• _ASSIGNED TASK_
Look through the material that follows and show every line with the string "they".

• _GIVEN ENTRIES_
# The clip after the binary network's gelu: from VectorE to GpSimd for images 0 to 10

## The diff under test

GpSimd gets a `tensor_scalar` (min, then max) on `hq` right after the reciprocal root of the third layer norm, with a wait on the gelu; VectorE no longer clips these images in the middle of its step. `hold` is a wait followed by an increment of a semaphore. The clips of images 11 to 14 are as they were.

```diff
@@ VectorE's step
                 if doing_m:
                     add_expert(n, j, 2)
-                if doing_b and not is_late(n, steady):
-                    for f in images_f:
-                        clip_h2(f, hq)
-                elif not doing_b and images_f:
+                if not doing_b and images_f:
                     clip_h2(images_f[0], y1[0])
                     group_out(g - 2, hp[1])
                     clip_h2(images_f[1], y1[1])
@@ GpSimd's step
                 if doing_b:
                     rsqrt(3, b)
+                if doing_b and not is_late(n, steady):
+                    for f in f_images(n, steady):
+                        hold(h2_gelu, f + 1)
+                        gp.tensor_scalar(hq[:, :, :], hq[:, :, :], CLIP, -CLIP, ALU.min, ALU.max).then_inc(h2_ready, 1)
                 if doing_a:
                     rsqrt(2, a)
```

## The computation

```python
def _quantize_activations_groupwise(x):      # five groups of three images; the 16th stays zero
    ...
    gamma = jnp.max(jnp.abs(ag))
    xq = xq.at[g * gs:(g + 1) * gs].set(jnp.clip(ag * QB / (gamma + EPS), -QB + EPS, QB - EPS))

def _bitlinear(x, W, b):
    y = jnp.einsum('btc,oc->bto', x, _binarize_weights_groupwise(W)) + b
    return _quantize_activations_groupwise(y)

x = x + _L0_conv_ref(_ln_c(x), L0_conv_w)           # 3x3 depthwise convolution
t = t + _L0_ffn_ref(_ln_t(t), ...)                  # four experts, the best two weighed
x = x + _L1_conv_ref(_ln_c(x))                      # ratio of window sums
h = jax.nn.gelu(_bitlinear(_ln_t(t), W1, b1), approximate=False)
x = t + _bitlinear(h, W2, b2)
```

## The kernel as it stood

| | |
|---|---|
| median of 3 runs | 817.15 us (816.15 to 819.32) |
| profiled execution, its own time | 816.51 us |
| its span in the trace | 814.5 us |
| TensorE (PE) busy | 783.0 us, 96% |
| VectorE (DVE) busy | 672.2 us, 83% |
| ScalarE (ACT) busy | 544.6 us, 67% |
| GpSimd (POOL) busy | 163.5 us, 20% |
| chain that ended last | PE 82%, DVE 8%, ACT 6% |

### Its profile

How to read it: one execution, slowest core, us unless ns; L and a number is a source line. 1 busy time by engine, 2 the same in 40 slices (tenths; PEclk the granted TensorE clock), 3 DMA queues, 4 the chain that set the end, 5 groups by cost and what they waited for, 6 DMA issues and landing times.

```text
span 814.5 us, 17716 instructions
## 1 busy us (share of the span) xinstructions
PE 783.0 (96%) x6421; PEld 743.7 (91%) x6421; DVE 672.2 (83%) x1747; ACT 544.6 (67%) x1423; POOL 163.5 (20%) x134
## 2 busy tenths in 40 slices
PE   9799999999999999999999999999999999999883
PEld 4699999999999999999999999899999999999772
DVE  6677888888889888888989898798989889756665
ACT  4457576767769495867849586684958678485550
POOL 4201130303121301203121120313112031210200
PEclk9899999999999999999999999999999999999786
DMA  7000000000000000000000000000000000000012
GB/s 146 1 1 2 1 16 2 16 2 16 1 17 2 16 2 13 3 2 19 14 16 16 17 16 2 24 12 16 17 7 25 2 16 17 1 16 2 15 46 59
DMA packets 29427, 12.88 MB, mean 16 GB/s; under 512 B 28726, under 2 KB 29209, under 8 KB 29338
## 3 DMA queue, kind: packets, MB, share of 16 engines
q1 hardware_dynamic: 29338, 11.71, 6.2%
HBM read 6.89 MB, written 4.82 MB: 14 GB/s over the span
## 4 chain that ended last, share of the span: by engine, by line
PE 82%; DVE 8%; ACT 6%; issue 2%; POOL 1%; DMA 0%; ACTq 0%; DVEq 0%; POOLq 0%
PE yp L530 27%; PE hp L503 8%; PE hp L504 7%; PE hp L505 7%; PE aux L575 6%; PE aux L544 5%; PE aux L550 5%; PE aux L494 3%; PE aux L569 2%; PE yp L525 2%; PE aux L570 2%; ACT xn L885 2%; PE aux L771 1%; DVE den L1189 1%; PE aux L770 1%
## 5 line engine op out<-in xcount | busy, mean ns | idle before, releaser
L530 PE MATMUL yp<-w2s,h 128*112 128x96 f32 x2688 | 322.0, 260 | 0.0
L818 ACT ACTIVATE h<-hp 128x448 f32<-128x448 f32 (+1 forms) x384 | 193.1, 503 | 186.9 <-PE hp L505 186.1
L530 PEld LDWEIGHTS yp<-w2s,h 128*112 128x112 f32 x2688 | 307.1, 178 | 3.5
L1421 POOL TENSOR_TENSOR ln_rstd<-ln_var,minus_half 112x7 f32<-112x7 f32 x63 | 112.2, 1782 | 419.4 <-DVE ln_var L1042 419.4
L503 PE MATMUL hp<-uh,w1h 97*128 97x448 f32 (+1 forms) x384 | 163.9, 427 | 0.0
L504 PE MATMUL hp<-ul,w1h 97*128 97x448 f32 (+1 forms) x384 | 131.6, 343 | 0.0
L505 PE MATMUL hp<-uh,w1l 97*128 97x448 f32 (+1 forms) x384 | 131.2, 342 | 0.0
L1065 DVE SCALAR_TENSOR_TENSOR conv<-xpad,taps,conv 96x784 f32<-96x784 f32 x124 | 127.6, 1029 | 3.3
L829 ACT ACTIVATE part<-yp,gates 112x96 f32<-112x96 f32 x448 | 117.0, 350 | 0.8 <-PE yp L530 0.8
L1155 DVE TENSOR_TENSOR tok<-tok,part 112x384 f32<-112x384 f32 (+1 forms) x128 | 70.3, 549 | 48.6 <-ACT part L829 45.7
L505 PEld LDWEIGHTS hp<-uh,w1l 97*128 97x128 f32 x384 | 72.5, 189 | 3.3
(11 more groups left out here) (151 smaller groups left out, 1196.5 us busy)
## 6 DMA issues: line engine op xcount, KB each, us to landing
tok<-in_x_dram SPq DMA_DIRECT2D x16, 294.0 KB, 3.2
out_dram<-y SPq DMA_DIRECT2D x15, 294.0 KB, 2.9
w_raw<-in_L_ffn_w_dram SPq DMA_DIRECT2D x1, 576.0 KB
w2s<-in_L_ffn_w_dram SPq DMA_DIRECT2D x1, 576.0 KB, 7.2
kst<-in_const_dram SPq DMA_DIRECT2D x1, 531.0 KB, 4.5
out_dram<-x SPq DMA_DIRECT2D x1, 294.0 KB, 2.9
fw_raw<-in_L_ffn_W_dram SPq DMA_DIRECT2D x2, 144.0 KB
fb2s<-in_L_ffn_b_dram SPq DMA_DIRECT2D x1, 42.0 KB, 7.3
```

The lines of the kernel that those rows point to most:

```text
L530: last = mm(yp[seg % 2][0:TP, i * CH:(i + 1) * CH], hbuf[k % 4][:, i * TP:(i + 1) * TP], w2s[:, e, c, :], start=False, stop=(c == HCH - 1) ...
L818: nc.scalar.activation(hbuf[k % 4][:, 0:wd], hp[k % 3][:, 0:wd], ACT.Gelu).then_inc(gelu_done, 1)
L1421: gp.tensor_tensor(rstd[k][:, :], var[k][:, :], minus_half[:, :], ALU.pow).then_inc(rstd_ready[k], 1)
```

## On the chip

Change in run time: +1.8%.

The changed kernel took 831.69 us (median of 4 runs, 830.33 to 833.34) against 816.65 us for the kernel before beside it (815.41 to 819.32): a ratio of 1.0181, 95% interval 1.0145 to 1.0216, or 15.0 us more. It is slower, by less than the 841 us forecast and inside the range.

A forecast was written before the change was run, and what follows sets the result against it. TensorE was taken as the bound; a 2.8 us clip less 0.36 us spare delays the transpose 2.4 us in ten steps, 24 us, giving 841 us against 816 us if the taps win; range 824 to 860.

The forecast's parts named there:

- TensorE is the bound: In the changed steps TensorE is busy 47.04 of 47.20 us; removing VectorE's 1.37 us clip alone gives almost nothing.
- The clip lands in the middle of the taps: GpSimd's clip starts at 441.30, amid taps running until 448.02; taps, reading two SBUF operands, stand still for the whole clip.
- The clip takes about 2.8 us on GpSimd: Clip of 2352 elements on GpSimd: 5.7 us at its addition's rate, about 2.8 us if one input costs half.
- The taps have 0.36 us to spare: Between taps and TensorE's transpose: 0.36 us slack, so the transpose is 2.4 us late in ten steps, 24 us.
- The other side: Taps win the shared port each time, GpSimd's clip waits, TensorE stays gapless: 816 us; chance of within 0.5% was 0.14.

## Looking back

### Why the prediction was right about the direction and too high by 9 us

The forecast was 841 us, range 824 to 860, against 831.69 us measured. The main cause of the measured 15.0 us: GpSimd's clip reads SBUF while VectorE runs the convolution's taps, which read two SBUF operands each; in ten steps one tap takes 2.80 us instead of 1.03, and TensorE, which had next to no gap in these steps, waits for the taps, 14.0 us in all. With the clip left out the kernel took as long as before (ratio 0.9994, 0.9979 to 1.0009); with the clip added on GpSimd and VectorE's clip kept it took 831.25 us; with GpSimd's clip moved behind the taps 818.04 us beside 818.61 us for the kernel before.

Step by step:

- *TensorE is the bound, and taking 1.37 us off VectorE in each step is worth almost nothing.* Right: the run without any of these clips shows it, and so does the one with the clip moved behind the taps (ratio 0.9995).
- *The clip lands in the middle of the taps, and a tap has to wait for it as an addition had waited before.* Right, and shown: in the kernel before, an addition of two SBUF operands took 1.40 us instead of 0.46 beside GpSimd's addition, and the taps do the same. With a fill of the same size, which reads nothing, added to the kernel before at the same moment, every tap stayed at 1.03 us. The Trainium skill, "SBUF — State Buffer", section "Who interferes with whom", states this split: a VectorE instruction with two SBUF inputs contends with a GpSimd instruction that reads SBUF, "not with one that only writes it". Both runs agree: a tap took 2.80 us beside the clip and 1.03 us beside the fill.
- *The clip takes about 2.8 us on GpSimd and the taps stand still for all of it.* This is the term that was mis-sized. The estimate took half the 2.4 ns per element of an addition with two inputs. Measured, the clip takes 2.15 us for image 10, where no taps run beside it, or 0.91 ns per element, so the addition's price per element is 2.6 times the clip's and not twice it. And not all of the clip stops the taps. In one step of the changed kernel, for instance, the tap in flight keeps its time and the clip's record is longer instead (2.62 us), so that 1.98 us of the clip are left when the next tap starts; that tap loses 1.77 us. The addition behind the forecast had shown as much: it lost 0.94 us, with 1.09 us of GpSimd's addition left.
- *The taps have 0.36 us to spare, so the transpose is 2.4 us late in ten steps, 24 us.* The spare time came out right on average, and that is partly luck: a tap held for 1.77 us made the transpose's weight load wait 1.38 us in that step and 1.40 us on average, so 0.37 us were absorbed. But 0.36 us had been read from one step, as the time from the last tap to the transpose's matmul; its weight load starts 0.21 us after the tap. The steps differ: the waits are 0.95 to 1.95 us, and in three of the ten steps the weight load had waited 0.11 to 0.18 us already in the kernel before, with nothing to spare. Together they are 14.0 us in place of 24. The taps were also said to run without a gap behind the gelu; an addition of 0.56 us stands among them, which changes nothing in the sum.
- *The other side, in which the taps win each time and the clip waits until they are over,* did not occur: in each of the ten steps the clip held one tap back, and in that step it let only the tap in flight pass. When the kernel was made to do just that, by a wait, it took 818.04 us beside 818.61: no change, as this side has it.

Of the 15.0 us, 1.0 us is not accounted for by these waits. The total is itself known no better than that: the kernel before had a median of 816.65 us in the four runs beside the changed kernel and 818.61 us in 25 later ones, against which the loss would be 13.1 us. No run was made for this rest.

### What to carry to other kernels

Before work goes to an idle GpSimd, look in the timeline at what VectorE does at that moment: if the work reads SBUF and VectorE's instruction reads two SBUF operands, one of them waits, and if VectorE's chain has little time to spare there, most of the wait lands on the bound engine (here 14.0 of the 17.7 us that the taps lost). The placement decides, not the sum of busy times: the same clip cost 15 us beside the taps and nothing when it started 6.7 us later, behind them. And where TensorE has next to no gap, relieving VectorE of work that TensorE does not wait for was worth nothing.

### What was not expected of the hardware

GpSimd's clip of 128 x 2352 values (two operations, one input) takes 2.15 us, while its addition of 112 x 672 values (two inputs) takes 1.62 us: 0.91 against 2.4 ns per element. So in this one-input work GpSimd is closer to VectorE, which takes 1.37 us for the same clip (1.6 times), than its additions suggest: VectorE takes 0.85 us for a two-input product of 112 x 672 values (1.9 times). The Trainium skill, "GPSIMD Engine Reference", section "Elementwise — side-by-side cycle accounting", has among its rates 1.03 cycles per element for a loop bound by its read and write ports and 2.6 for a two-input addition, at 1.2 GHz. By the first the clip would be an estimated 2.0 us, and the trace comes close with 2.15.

• _RESULT OF THE TASK_
GpSimd gets a `tensor_scalar` (min, then max) on `hq` right after the reciprocal root of the third layer norm, with a wait on the gelu; VectorE no longer clips these images in the middle of its step. `hold` is a wait followed by an increment of a semaphore. The clips of images 11 to 14 are as they were.
How to read it: one execution, slowest core, us unless ns; L and a number is a source line. 1 busy time by engine, 2 the same in 40 slices (tenths; PEclk the granted TensorE clock), 3 DMA queues, 4 the chain that set the end, 5 groups by cost and what they waited for, 6 DMA issues and landing times.
- *The taps have 0.36 us to spare, so the transpose is 2.4 us late in ten steps, 24 us.* The spare time came out right on average, and that is partly luck: a tap held for 1.77 us made the transpose's weight load wait 1.38 us in that step and 1.40 us on average, so 0.37 us were absorbed. But 0.36 us had been read from one step, as the time from the last tap to the transpose's matmul; its weight load starts 0.21 us after the tap. The steps differ: the waits are 0.95 to 1.95 us, and in three of the ten steps the weight load had waited 0.11 to 0.18 us already in the kernel before, with nothing to spare. Together they are 14.0 us in place of 24. The taps were also said to run without a gap behind the gelu; an addition of 0.56 us stands among them, which changes nothing in the sum.
- *The other side, in which the taps win each time and the clip waits until they are over,* did not occur: in each of the ten steps the clip held one tap back, and in that step it let only the tap in flight pass. When the kernel was made to do just that, by a wait, it took 818.04 us beside 818.61: no change, as this side has it.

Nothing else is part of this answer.